Pemprov Jabar Minta Psikolog Klinis Sisir 5.312 Desa Redam Gangguan Jiwa

1 hari yang lalu 2
Pemprov Jabar Minta Psikolog Klinis Sisir 5.312 Desa Redam Gangguan Jiwa Sekretaris Daerah Jawa Barat, Herman Suryatman.(Dok Pemprov Jabar)

PEMERINTAH Provinsi Jawa Barat (Jabar) menginstruksikan ribuan psikolog klinis untuk meninggalkan "zona nyaman" di puskesmas dan rumah sakit guna turun langsung menyisir 5.312 desa di seluruh wilayah Jabar. Langkah jemput bola ini bermaksud meredam potensi gangguan kesehatan jiwa masyarakat nan dipicu oleh tekanan beban ekonomi.
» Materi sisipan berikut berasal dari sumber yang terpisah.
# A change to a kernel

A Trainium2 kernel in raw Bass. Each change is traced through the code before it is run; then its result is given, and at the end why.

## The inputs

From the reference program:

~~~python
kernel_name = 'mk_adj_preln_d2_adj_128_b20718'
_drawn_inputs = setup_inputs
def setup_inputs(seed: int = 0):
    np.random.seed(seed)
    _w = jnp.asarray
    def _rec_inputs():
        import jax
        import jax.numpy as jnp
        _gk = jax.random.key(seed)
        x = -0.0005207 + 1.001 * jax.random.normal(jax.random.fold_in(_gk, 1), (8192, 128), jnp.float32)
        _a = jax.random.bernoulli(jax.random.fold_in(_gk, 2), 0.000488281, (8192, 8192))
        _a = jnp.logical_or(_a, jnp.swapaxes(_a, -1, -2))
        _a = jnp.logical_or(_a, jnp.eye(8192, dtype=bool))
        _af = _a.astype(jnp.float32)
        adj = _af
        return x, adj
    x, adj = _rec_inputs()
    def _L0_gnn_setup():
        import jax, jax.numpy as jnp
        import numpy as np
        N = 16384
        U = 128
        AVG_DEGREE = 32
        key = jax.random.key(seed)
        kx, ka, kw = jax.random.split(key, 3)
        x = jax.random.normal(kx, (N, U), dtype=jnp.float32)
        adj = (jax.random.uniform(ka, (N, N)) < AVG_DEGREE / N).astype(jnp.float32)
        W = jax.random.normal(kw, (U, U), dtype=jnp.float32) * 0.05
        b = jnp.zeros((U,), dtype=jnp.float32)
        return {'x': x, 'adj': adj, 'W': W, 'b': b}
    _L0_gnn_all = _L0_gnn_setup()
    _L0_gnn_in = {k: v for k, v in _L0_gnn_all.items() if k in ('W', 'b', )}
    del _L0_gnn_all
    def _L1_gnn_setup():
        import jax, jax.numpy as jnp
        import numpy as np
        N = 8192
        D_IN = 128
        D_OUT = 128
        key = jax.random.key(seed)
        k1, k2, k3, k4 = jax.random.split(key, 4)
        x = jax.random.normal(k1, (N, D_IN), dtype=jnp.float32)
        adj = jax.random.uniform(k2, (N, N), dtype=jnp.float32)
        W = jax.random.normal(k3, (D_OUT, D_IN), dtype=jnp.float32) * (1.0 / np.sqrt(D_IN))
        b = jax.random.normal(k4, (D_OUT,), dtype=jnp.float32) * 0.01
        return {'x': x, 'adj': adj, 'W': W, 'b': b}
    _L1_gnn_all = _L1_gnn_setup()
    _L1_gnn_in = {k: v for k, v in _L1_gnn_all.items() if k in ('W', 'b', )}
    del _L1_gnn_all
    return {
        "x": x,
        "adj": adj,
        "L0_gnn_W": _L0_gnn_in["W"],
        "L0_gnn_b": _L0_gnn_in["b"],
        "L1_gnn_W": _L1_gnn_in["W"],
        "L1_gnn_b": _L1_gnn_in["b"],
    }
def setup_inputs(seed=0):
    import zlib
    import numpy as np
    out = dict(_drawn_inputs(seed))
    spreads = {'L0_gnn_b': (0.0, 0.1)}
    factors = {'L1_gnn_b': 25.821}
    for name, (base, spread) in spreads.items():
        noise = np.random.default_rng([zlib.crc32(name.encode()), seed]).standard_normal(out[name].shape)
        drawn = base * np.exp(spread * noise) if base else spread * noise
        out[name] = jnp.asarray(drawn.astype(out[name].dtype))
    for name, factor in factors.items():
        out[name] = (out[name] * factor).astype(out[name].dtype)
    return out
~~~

Sekretaris Daerah Jawa Barat, Herman Suryatman, menegaskan bahwa intervensi langsung ke lapangan sangat mendesak. Hal ini mengingat kompleksitas tekanan sosial di 27 kabupaten/kota nan saat ini tetap dibayangi nomor kemiskinan sebesar 6,78 persen dan tingkat pengangguran terbuka nan mencapai 6,64 persen.
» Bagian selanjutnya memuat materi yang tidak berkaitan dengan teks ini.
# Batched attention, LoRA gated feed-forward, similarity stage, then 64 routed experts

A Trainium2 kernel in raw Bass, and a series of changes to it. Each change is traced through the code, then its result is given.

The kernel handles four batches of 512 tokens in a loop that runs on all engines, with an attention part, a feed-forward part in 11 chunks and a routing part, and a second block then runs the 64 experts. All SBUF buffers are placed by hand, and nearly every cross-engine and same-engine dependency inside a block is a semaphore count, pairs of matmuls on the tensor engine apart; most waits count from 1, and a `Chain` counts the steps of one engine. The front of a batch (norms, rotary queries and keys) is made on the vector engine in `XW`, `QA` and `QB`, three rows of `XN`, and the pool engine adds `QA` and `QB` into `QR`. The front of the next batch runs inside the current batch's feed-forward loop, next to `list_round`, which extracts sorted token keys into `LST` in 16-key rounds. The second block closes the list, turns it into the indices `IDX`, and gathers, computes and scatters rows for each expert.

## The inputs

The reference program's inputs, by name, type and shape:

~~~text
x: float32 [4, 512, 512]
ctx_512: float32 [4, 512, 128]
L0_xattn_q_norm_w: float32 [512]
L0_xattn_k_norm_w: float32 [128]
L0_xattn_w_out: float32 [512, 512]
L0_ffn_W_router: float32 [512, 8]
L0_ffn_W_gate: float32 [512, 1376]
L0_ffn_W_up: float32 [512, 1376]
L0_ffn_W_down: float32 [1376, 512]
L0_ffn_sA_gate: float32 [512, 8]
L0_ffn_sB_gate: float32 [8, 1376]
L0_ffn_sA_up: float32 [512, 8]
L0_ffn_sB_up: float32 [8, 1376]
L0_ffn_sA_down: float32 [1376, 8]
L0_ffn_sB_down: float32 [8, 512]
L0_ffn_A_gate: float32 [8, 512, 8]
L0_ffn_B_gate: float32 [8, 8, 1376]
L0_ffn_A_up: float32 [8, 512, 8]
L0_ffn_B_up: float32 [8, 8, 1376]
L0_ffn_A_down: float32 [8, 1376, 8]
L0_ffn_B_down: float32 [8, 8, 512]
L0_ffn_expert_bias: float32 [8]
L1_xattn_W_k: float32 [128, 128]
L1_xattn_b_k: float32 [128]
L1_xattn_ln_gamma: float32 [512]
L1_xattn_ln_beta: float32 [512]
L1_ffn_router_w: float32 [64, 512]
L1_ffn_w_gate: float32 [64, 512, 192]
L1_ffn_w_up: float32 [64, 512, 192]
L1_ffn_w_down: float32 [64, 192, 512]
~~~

"Psikolog klinis bukan menunggu masyarakat datang, tidak bisa. Psikolog klinis nan kudu datang ke masyarakat, keliling jemput bola. Makanya kompetensi psikolog klinis menjadi sangat relevan, bukan untuk mencari area nyaman," ujar Herman dalam keterangannya di Bandung, Senin (20/7/2026).

Penguatan Kapasitas SDM

Sebagai bagian dari percepatan program tersebut, Pemprov Jabar menggelar Workshop Penguatan Kompetensi Psikolog Klinis di UPTD Pelatihan Kesehatan Dinkes Jabar. Kegiatan ini diharapkan bisa meningkatkan kapabilitas tenaga medis dalam mendeteksi dan menangani depresi serta persoalan mental penduduk di level akar rumput sejak dini.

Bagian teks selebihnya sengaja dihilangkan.